The second inquiry asks, first, if a lawyer may lend money to “tide over” an indigent plaintiff whom he represents in a tort suit. Disciplinary Rule 5-103(B) provides:

While representing a client in connection with contemplated or pending litigation, a lawyer shall not advance or guarantee financial assistance to his client, except that a lawyer may advance or guarantee the expenses of litigation, including court costs, expenses of investigation, expenses of medical examination, and costs of obtaining and presenting evidence, provided the client remains ultimately liable for such expenses.

Thus, if the funds would not be used to cover expenses of litigation in any sense–and there is nothing in the inquiry which indicates that they would–the lawyer could not advance them.

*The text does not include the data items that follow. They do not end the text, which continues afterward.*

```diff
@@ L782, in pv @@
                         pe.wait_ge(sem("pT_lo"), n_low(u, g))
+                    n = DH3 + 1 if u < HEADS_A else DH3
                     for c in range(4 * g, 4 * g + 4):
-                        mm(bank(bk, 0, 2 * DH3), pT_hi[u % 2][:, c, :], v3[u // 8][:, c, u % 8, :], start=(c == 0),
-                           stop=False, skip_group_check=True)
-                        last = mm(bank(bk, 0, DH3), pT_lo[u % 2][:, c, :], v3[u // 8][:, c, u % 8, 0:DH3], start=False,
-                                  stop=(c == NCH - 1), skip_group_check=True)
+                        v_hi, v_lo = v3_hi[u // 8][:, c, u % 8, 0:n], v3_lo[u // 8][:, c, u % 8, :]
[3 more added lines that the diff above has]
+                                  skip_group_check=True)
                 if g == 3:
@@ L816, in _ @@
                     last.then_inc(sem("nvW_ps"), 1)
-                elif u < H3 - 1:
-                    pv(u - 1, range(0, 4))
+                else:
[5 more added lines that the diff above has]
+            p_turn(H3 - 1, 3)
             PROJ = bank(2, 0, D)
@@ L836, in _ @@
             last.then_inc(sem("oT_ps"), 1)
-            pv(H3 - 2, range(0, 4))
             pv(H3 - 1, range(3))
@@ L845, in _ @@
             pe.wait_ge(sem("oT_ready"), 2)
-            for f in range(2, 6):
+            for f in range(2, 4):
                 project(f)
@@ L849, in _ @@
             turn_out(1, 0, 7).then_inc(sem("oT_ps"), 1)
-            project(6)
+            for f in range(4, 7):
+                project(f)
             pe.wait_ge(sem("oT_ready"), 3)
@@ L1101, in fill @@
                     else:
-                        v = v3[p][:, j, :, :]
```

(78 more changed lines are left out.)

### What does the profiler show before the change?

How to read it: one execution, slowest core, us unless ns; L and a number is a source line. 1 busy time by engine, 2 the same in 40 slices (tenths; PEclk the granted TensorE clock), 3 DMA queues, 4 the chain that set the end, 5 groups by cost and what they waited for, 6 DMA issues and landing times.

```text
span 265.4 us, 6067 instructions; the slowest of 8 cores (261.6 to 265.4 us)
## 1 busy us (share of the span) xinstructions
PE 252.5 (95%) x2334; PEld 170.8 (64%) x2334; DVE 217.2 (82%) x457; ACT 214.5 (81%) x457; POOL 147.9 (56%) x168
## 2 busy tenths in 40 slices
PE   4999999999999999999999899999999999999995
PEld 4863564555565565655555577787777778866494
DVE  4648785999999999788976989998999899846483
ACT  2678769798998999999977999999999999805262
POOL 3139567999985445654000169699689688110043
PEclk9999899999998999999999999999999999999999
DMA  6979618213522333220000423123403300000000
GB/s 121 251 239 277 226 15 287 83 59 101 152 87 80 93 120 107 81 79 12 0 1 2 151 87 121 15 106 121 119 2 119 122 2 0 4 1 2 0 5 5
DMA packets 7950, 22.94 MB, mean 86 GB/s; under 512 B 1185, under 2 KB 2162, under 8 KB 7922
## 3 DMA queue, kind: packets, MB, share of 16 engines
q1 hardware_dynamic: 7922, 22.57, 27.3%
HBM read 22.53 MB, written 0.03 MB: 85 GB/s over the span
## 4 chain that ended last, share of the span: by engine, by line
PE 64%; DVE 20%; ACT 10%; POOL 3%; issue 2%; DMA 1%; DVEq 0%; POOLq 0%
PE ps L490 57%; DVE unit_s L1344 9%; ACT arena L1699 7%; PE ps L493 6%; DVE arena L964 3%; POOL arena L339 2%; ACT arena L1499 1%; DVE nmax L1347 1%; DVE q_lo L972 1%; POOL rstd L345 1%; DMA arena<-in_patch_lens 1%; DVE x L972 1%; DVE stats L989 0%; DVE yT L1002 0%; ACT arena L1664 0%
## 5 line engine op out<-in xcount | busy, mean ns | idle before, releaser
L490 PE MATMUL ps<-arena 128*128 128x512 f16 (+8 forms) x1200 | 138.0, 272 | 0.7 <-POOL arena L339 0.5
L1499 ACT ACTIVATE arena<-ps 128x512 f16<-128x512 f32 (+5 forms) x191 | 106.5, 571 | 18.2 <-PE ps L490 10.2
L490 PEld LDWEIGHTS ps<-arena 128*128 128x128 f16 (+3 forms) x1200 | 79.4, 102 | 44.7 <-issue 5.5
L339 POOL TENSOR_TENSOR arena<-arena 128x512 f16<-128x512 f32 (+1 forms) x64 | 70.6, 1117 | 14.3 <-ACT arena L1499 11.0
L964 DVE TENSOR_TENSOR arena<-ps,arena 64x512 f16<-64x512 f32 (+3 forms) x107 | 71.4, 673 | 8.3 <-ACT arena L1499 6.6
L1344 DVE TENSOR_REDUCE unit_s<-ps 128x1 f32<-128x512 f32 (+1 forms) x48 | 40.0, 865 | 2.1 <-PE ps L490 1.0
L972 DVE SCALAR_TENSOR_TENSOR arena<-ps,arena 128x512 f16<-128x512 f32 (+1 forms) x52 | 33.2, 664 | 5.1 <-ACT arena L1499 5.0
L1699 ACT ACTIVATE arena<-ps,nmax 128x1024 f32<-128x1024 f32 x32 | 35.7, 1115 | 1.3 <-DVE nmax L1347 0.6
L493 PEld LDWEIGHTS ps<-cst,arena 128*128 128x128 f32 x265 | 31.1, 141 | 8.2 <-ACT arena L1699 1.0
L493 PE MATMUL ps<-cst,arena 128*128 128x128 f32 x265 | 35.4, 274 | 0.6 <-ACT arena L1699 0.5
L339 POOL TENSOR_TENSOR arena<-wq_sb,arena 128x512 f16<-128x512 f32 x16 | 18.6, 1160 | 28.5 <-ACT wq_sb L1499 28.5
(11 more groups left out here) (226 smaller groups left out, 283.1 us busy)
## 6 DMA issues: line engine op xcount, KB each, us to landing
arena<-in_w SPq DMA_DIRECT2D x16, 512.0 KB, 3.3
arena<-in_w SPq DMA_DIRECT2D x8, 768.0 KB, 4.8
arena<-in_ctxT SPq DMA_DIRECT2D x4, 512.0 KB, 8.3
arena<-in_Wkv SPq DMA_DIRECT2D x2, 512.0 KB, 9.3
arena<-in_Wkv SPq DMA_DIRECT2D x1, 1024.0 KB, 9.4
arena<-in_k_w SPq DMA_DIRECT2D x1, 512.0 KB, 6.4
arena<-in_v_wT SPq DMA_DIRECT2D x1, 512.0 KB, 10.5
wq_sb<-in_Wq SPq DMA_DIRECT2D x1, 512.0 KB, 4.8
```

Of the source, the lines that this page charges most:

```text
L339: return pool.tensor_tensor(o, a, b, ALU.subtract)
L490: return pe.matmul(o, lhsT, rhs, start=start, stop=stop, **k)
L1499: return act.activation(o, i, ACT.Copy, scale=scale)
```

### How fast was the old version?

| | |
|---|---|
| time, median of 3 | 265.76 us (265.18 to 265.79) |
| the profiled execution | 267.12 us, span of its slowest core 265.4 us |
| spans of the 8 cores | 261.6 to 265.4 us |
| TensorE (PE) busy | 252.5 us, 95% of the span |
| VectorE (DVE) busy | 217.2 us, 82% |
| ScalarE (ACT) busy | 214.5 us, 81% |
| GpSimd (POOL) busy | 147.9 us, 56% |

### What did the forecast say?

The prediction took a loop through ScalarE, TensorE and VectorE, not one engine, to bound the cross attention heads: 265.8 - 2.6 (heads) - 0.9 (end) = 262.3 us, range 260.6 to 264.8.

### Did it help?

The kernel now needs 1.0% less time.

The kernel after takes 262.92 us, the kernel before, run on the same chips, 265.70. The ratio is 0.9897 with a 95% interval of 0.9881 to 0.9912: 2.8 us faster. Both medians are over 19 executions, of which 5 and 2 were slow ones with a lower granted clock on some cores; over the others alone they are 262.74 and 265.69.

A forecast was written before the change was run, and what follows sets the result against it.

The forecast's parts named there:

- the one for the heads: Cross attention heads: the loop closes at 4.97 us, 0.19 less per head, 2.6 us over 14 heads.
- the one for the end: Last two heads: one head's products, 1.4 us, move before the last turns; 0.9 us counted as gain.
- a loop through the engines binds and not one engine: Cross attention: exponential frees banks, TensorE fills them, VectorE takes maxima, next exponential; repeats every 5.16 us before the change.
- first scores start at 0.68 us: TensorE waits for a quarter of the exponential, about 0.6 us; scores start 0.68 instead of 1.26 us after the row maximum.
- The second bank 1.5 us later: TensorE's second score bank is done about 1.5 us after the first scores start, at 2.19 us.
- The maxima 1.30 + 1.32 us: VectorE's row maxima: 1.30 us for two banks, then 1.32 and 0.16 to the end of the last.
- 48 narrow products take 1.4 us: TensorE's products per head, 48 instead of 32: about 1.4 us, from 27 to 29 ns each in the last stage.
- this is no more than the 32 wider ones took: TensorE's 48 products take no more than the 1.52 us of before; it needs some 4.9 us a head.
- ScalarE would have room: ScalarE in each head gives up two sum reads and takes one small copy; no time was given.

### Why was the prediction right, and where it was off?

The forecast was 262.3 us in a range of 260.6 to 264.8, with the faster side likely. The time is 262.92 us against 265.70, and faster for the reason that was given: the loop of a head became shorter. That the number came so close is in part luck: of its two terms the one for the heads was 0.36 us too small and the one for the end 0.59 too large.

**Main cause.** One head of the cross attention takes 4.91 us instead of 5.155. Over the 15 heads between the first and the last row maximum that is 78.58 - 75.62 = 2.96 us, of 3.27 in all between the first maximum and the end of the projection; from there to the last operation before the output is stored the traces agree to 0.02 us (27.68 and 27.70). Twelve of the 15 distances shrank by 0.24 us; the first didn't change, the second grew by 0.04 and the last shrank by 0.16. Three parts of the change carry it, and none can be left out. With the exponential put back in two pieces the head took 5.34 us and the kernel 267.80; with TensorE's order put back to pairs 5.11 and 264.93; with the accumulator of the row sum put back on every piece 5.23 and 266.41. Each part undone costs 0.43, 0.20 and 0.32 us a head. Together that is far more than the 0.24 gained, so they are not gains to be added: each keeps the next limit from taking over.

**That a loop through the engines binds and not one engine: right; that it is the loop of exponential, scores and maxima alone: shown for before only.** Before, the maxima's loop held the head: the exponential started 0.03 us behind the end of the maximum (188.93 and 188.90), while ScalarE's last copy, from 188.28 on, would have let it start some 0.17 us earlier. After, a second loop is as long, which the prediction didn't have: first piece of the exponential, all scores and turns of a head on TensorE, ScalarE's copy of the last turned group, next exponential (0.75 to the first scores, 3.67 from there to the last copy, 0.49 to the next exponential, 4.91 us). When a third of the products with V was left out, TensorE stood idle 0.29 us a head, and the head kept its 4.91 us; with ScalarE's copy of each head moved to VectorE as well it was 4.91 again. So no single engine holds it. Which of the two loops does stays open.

See Embler, Professional Responsibility, Malpractice, and Competency, 32 So. Car. L. Rev. 165 (1980) and authorities cited. The rule may be harsh where the client is indigent, but in two recent South Carolina cases attorneys were disciplined for advancing funds to needy clients in violation of this rule. See In re Pusser, 273 S.C. 115, 254 S.E.2d 926 (1979); In re Leppard, 272 S.C. 414, 252 S.E.2d 143 (1979). An indigent client is likely to be less able than others to protect himself against the dangers of such transactions, such as the danger that the lawyer will settle the case for less than it is worth in order to assure repayment of the loan.

It is further asked if the attorney’s firm may make the loan, or whether the attorney or the firm could properly cosign or guarantee a loan to the client from a bank. Under any of these approaches, the attorney would stand to lose if the debt were not repaid, and so be subject to pressures similar to those DR 5-103(B) was designed to prevent. Consequently the rule must be interpreted to reach those arrangements as well.

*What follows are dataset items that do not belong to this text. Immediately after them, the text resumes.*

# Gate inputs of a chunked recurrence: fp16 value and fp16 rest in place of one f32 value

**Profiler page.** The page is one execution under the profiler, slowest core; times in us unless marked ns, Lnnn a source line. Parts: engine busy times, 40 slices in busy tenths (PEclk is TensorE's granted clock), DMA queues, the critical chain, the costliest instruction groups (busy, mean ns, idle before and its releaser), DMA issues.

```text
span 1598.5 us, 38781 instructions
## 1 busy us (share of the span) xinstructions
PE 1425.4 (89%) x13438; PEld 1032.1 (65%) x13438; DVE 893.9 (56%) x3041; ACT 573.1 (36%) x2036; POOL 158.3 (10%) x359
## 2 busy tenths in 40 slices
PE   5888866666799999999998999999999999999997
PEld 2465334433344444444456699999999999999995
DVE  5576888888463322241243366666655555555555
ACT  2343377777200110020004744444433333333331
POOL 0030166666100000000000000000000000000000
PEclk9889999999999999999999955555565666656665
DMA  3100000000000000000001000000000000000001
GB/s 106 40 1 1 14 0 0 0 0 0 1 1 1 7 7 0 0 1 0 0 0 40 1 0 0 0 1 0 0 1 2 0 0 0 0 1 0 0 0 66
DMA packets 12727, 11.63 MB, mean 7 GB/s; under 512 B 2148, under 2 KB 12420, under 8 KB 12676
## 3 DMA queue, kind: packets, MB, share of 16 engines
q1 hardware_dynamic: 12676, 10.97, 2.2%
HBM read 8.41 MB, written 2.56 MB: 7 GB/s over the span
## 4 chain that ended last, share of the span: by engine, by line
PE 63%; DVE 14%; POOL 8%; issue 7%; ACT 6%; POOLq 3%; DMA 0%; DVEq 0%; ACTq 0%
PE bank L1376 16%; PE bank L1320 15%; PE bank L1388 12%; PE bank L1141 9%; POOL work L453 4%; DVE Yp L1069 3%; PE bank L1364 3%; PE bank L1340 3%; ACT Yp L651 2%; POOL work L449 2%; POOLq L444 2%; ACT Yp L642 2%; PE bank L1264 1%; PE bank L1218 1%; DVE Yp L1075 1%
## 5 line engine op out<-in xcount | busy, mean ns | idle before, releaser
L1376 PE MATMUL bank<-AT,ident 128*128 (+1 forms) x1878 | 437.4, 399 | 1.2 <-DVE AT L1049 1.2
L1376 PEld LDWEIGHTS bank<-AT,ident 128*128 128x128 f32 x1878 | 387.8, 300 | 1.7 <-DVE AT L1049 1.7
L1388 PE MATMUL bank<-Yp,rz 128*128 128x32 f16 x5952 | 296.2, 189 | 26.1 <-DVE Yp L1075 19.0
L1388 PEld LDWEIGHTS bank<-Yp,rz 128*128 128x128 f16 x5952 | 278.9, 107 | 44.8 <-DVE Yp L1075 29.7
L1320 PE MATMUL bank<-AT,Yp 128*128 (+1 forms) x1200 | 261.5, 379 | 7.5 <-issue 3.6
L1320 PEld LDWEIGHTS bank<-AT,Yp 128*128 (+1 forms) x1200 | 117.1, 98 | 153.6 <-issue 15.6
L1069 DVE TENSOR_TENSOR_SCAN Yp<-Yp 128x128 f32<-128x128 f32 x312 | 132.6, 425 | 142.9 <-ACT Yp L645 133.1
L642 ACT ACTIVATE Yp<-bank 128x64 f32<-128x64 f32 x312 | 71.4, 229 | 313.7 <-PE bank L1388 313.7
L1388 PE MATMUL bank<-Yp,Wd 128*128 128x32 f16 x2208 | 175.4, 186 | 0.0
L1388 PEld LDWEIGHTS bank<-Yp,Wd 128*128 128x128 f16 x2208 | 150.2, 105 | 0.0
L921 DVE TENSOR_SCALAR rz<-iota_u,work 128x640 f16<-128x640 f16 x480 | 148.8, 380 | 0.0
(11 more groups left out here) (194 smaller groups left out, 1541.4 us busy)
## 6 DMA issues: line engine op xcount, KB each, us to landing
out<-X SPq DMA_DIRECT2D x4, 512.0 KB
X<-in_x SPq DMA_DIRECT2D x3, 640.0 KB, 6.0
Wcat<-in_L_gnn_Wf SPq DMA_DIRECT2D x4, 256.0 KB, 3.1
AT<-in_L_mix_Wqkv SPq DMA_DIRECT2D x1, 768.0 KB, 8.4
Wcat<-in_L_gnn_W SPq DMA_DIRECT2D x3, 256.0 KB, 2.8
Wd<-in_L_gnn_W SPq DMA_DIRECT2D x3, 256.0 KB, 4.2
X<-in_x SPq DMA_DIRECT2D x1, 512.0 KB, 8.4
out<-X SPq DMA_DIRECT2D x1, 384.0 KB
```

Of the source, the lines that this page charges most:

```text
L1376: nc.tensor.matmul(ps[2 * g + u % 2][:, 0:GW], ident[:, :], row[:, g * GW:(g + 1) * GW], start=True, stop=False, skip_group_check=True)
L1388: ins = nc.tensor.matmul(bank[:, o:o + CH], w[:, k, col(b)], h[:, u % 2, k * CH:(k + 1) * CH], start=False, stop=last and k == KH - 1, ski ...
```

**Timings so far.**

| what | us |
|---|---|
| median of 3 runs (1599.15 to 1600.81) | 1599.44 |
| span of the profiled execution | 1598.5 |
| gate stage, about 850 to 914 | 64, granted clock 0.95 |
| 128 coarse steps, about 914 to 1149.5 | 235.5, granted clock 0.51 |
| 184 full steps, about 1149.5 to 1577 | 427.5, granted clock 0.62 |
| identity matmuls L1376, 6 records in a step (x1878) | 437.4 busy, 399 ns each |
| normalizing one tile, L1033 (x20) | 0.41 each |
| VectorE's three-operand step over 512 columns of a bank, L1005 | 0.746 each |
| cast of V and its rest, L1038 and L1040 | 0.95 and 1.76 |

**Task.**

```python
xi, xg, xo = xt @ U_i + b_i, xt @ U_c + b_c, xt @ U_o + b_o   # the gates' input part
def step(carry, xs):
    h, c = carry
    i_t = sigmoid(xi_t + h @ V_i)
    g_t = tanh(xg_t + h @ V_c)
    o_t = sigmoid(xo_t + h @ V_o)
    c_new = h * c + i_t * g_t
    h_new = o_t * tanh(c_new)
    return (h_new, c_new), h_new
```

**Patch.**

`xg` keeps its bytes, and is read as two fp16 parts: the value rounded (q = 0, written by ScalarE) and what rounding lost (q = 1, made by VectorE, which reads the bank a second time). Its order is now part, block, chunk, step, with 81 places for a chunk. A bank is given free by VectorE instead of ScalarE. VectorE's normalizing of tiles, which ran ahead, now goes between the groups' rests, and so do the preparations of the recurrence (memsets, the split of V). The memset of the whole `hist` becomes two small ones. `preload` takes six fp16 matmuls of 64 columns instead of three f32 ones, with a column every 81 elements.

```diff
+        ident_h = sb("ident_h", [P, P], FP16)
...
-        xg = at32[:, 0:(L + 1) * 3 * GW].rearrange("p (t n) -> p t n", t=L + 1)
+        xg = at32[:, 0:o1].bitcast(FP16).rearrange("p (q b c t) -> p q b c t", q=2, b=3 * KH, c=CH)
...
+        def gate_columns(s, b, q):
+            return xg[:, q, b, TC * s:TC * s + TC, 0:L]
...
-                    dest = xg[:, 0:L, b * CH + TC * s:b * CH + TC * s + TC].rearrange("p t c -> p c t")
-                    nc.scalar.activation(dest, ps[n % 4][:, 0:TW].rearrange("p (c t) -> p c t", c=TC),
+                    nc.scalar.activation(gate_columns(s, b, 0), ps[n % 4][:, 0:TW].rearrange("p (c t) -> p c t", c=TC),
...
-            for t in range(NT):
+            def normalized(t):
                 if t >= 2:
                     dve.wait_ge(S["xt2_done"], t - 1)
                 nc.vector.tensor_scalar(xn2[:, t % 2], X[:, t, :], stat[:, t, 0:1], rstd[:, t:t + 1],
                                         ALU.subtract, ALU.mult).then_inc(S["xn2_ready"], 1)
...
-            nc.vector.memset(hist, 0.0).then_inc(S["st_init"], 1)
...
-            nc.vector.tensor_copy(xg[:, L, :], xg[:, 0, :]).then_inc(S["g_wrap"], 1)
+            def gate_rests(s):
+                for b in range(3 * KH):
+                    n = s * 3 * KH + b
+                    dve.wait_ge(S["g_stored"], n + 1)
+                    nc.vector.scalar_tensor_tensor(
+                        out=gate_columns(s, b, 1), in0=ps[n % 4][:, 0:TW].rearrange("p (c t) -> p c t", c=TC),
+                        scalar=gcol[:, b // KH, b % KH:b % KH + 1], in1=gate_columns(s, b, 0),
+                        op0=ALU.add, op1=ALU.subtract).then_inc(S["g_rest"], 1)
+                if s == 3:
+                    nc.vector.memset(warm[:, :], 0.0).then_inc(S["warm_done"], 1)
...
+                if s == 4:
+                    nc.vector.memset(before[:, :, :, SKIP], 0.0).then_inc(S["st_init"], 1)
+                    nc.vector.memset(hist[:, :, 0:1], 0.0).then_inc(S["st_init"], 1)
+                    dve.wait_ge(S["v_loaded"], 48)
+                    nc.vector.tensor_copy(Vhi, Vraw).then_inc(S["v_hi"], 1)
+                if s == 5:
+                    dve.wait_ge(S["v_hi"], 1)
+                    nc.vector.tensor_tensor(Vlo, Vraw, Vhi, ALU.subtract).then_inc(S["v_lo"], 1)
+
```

It is further asked if the firm or the attorney could properly “purchase a further percentage of [the client’s] tort claim over and above the original contingency fee agreement.” DR 5-103(A) prohibits a lawyer from acquiring “a proprietary interest in the cause of action … of litigation he is conducting for a client.” DR 5-103(A)(2) affords an exception for reasonable contingency fee arrangements, but where as in the proposed arrangement some of the monies contingently payable by the client are attributable not to legal services but to a purchase, they do not constitute a “fee.”

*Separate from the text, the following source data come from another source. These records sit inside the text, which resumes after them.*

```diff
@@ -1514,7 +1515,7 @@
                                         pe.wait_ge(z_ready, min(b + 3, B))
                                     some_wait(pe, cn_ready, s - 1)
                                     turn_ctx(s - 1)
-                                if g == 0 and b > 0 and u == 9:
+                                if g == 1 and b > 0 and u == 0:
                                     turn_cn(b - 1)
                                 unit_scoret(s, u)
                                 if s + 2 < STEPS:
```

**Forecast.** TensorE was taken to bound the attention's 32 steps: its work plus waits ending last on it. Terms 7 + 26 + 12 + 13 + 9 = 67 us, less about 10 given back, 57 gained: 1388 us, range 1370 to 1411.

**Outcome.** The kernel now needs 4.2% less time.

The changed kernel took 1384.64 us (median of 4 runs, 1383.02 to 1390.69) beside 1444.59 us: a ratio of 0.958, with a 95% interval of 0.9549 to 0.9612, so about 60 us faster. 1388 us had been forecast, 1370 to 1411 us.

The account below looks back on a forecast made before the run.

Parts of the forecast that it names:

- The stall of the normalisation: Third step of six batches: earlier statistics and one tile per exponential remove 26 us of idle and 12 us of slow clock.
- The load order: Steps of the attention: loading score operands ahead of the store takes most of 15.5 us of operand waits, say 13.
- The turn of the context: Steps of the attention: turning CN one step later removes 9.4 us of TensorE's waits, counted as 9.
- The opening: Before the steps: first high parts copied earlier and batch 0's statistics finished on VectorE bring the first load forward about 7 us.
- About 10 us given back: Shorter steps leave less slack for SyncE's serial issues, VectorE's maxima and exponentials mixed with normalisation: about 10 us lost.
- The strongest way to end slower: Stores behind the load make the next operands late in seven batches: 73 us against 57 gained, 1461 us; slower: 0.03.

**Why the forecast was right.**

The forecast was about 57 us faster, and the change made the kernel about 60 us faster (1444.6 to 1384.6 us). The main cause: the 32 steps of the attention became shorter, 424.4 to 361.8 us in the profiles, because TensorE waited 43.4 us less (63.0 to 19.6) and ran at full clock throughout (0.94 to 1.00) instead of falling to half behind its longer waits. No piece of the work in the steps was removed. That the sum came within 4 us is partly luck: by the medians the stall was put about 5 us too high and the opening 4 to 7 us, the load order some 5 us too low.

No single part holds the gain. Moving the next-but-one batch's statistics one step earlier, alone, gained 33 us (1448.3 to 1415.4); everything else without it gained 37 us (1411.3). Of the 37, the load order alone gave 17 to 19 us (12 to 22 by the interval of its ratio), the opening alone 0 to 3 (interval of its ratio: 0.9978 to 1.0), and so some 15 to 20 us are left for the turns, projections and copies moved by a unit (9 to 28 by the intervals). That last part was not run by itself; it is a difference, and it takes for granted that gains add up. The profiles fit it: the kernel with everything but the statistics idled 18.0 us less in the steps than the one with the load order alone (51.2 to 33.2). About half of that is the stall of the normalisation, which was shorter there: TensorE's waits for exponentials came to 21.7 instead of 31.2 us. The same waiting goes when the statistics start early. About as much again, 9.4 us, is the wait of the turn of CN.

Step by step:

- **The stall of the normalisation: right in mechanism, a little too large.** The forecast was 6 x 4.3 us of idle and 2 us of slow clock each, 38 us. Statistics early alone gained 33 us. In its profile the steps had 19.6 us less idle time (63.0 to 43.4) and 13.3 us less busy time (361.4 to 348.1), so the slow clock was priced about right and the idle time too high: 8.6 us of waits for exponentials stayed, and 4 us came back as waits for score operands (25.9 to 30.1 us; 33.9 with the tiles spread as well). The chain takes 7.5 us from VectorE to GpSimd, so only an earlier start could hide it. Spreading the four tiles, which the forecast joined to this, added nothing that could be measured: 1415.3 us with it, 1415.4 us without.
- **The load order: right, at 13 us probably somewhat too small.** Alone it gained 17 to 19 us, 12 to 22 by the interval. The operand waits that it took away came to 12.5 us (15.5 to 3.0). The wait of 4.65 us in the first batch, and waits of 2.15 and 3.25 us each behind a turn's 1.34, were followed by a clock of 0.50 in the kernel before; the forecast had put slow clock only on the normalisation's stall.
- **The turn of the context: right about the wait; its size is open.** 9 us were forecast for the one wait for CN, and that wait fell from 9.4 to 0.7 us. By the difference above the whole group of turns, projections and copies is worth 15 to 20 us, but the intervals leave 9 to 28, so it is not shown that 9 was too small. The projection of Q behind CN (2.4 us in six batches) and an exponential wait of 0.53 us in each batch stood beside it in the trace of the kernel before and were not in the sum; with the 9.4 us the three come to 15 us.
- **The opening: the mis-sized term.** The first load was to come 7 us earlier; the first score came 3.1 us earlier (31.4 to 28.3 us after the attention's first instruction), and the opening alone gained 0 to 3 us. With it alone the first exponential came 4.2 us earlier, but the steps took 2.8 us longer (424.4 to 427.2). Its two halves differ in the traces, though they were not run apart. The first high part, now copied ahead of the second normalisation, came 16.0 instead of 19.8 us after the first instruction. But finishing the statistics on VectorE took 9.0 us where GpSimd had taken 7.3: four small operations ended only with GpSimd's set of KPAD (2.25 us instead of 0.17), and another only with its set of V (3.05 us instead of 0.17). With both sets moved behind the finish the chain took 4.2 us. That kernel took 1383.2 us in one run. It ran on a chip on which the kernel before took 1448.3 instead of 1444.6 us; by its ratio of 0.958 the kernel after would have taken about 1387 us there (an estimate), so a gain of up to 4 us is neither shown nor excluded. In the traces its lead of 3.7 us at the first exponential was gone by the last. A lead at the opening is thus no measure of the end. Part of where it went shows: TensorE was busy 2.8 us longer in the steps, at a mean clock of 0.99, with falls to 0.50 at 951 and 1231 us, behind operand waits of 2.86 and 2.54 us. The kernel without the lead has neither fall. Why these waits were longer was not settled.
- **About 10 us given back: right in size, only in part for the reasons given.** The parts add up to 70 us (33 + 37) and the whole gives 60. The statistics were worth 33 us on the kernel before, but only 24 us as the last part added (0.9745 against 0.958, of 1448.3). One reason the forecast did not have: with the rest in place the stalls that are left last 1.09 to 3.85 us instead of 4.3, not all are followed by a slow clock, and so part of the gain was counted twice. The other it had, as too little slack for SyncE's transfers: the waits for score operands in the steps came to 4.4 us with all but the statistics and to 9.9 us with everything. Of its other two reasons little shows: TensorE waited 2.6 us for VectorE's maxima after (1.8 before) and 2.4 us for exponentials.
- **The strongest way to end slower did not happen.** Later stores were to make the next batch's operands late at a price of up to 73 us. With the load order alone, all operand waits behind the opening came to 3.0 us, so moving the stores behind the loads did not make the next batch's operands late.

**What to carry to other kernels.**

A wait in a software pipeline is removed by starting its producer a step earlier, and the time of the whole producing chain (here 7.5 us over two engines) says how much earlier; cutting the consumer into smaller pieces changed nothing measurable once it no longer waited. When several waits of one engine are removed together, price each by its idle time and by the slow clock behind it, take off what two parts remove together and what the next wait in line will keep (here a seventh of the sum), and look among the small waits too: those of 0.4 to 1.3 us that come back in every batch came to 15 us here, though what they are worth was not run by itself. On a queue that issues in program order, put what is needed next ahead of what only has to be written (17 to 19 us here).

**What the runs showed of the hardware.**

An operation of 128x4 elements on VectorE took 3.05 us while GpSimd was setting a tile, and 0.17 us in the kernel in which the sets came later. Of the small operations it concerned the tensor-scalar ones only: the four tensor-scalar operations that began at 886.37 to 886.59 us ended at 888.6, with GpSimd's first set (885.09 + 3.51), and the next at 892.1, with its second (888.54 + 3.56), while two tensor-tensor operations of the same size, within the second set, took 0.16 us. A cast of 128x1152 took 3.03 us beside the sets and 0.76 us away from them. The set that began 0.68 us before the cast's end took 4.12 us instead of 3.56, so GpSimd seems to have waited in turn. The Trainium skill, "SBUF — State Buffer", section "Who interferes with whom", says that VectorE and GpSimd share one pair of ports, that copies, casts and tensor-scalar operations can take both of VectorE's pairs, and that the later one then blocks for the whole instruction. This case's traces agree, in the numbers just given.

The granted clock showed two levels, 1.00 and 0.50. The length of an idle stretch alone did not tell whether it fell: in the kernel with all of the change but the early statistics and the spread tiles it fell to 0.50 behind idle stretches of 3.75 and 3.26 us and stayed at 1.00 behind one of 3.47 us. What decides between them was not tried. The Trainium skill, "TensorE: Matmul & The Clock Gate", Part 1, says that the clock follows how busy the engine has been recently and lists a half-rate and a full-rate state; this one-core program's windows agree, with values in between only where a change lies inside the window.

Finally, it is asked whether the lawyer could properly refer the client to a third party who would lend money to the client or purchase a portion of the client’s tort claim. We assume that the third party is one in no way affiliated with the attorney, that the attorney would obtain no fee or commission for the referral, that the attorney would give no assurances to the third party as to the conduct or likely outcome of the litigation and would not give the third party any right to control the conduct of the litigation, and that the attorney would conform to Canon 4 and the disciplinary rules thereunder relating to the confidences and secrets of the client. Under those circumstances, making such a referral would not violate the Disciplinary Rules.

Permission to publish granted by the Board of Delegates on May 12, 1983. As stated in the Rules of the Committee on Professional Ethics, this advice is that of a committee without official governmental status.